Pencapaian luar biasa ini membuktikan bahwa keunggulan akademik dan inovasi tidak hanya terjadi di kampus-kampus besar di Jawa, melainkan juga di universitas-universitas yang tersebar di seluruh nusantara, termasuk Kendari, Sulawesi Tenggara.
Tim pemenang yang terdiri dari empat mahasiswa Universitas Muhammadiyah Kendari berhasil mengalahkan 247 tim kompetitor dari universitas-universitas terkemuka di Indonesia dengan inovasi mereka yang berjudul “AquaHealth Monitor: Sistem Monitoring Kualitas Air Berbasis IoT untuk Budidaya Perikanan Berkelanjutan”. Proyek mereka dirancang khusus untuk mengatasi tantangan dalam industri perikanan modern, sekaligus memberikan solusi praktis bagi para petani ikan di Indonesia.
Awal Mula Ide Brilian
Perjalanan tim menuju kemenangan nasional dimulai dari pengamatan sederhana terhadap permasalahan lokal di Kendari dan sekitarnya. Sebagai kota pesisir yang memiliki potensi besar dalam sektor perikanan, Kendari menjadi inspirasi bagi para mahasiswa untuk menciptakan solusi inovatif yang dapat meningkatkan produktivitas sektor tersebut.

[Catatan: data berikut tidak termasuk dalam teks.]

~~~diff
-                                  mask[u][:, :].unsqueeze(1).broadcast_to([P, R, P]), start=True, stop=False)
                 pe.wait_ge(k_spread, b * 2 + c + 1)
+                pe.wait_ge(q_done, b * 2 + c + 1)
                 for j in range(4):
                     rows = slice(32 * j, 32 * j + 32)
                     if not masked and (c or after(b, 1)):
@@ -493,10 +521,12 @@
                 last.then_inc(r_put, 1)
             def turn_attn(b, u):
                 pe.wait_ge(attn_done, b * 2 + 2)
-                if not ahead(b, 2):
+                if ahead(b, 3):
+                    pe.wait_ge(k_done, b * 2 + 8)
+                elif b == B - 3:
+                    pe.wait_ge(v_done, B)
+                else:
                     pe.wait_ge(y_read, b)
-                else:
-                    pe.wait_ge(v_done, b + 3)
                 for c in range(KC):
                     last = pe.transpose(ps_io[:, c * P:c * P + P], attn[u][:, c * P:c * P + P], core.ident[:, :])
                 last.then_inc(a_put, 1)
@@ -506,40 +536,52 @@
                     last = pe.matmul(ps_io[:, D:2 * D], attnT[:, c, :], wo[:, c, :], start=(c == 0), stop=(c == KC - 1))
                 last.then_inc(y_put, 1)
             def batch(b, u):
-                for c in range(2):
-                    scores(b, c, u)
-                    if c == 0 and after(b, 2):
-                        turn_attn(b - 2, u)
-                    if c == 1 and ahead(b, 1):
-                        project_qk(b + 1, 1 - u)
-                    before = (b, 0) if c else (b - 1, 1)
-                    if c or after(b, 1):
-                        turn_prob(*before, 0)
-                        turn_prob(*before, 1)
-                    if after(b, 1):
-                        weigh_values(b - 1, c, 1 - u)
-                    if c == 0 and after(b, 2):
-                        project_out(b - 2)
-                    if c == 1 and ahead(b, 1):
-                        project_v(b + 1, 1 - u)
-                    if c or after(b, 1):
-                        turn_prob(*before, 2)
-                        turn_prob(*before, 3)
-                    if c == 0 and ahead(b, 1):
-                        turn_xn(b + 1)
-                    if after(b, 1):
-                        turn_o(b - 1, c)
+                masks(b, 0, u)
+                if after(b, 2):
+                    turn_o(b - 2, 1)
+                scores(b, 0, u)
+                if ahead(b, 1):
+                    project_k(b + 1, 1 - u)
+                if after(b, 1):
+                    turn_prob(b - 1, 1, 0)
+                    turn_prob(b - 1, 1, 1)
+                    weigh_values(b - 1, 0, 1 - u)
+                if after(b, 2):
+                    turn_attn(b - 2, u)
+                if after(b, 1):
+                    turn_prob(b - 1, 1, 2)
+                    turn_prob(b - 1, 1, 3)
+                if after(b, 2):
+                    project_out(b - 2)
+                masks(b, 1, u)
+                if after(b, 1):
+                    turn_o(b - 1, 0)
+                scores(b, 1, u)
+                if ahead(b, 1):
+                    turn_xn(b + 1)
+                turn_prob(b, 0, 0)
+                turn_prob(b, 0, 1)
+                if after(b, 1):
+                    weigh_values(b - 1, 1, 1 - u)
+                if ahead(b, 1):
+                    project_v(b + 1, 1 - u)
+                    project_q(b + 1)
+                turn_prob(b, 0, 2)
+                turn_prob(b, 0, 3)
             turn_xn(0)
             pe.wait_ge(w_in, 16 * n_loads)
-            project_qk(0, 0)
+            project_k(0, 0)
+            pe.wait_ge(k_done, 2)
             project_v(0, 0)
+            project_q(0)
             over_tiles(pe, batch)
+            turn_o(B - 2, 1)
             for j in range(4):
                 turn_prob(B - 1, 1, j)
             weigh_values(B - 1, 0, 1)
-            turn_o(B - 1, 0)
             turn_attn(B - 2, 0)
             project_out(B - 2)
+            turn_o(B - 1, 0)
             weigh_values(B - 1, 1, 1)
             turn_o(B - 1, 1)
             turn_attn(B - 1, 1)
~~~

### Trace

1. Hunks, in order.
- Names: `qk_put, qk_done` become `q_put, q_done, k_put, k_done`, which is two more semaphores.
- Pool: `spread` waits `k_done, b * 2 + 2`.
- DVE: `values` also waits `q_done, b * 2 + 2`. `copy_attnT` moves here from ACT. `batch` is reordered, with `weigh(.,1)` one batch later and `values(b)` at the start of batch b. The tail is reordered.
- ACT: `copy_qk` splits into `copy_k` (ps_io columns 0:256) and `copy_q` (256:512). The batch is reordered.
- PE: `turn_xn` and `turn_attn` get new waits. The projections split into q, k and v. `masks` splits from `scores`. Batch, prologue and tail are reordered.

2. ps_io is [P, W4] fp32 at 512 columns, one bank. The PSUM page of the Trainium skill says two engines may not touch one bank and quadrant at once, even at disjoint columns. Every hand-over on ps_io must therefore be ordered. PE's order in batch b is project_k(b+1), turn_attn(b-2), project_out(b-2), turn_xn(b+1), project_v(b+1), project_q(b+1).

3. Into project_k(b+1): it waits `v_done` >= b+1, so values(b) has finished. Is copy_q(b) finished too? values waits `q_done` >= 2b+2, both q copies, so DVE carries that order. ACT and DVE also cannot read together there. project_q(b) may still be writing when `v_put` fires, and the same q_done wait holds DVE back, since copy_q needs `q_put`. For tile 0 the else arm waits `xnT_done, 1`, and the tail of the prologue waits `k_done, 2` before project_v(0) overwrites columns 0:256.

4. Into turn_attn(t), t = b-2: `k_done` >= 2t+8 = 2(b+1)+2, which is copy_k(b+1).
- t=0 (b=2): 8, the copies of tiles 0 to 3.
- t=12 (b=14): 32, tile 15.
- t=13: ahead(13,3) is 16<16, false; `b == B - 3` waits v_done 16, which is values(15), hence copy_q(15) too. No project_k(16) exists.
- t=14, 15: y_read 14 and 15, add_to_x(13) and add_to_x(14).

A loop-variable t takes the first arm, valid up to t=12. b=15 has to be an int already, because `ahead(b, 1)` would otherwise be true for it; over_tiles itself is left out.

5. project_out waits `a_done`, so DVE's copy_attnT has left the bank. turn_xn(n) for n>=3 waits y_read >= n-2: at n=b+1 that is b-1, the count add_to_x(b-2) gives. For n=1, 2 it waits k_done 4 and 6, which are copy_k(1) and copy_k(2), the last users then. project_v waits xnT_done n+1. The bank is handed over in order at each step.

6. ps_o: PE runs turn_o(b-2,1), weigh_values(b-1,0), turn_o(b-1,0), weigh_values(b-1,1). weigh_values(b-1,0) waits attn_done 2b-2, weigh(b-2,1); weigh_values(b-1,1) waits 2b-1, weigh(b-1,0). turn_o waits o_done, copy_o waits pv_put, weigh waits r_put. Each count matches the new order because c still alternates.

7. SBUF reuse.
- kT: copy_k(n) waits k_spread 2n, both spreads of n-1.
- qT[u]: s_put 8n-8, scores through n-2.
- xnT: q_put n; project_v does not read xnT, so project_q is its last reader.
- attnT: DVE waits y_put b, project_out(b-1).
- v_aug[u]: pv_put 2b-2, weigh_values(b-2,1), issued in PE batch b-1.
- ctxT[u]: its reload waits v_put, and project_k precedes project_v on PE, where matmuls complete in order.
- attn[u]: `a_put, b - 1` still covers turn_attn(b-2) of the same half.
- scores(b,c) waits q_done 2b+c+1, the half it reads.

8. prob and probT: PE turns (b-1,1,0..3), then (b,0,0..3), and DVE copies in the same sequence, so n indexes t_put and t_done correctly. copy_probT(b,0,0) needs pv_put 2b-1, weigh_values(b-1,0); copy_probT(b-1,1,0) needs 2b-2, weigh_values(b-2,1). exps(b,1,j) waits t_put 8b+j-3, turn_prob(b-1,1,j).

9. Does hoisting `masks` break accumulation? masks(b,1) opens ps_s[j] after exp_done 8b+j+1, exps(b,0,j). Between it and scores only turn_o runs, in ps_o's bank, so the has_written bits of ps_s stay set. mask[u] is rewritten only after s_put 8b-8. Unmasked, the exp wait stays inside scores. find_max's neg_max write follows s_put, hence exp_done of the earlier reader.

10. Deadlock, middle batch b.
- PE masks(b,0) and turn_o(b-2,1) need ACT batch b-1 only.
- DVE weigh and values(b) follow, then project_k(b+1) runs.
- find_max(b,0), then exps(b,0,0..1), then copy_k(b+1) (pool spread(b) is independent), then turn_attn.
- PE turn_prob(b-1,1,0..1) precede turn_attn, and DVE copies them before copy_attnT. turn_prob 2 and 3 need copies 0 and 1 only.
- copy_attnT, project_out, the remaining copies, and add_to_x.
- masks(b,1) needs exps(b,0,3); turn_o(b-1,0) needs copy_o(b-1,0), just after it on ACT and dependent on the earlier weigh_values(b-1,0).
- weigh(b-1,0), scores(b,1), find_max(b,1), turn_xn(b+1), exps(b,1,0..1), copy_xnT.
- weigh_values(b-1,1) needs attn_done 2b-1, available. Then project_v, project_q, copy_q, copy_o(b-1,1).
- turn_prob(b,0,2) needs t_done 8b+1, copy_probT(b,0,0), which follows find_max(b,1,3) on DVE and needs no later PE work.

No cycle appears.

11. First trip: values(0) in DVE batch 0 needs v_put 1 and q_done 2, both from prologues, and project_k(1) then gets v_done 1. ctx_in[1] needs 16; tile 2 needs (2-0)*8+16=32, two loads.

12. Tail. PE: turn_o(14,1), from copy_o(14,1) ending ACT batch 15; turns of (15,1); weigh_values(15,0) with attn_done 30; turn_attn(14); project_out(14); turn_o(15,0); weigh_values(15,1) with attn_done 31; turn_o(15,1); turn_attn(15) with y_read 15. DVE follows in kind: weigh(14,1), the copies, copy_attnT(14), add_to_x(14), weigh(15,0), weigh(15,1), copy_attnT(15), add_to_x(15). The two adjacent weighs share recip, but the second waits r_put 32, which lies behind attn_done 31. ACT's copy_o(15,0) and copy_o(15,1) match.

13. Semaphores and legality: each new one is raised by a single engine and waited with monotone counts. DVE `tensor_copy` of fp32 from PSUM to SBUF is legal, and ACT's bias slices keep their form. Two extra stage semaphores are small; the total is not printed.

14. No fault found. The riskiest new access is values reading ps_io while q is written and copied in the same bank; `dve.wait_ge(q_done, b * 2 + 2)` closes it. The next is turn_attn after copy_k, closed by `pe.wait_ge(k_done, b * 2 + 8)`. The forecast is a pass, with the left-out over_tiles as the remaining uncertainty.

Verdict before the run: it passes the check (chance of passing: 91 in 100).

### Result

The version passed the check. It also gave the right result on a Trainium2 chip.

Muhammadi Pratama, ketua tim dan mahasiswa semester enam Jurusan Teknik Informatika, menjelaskan bahwa ide awal muncul ketika mereka melakukan riset lapangan di beberapa tambak ikan milik masyarakat lokal. “Kami menemukan bahwa mayoritas petani ikan masih menggunakan metode konvensional dalam memantau kualitas air. Mereka harus turun langsung ke tambak berkali-kali setiap harinya untuk mengecek kondisi air. Padahal, jika ada perubahan drastis pada pH, suhu, atau kandungan oksigen terlarut, ikan bisa mati dalam hitungan jam,” ujar Pratama ketika diwawancarai di ruang Unit Sobat Kampus, Rabu (19/4/2026).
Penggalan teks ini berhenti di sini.